┌─ GIVEN RECORDS
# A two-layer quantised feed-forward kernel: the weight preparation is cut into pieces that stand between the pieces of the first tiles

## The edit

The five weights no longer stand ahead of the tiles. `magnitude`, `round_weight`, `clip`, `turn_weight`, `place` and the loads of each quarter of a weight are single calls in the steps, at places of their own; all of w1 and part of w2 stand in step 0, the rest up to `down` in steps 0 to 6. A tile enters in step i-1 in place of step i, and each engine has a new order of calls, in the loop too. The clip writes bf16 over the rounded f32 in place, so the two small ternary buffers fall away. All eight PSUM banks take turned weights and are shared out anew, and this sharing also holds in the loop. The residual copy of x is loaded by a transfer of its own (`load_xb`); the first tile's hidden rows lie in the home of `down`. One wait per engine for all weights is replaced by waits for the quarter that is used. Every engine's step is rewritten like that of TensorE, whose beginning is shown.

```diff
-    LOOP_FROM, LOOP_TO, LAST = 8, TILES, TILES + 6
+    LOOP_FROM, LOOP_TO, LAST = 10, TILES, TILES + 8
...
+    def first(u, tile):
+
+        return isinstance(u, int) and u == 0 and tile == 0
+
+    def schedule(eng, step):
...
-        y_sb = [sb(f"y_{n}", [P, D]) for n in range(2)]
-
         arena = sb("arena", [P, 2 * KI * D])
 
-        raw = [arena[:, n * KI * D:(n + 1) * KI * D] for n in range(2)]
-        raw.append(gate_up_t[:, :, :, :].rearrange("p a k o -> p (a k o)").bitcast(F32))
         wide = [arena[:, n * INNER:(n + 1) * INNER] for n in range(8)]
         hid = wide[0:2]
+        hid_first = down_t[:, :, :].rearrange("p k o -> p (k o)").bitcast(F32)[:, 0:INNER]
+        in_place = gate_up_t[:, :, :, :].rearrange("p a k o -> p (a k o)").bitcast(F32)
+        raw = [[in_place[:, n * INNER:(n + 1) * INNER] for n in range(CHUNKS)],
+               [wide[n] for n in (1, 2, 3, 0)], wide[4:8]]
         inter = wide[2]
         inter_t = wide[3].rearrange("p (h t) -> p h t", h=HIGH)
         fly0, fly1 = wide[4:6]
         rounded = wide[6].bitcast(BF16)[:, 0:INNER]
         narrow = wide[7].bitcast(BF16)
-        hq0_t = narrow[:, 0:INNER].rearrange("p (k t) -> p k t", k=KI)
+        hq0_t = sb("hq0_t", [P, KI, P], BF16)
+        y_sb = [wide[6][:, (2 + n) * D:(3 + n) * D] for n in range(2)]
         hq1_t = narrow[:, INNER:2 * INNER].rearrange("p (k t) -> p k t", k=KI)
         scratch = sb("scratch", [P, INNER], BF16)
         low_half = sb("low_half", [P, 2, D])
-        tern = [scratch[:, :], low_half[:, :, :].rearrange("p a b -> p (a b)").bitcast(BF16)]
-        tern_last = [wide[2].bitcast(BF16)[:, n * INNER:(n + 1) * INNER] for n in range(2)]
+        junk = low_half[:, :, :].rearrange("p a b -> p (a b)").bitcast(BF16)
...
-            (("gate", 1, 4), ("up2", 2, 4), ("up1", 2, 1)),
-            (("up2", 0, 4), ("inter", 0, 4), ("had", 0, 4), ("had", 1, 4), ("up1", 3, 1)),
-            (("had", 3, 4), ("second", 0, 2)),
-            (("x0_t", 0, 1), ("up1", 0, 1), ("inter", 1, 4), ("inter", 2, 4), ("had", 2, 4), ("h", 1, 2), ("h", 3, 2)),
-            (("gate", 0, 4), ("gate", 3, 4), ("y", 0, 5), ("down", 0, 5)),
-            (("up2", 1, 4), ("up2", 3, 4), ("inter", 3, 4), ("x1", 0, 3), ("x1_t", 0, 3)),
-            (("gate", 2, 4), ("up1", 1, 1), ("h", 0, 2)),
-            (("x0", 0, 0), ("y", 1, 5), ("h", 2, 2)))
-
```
└─
Show all lines from the records above where the word "arena" occurs.

         arena = sb("arena", [P, 2 * KI * D])
-        raw = [arena[:, n * KI * D:(n + 1) * KI * D] for n in range(2)]
         wide = [arena[:, n * INNER:(n + 1) * INNER] for n in range(8)]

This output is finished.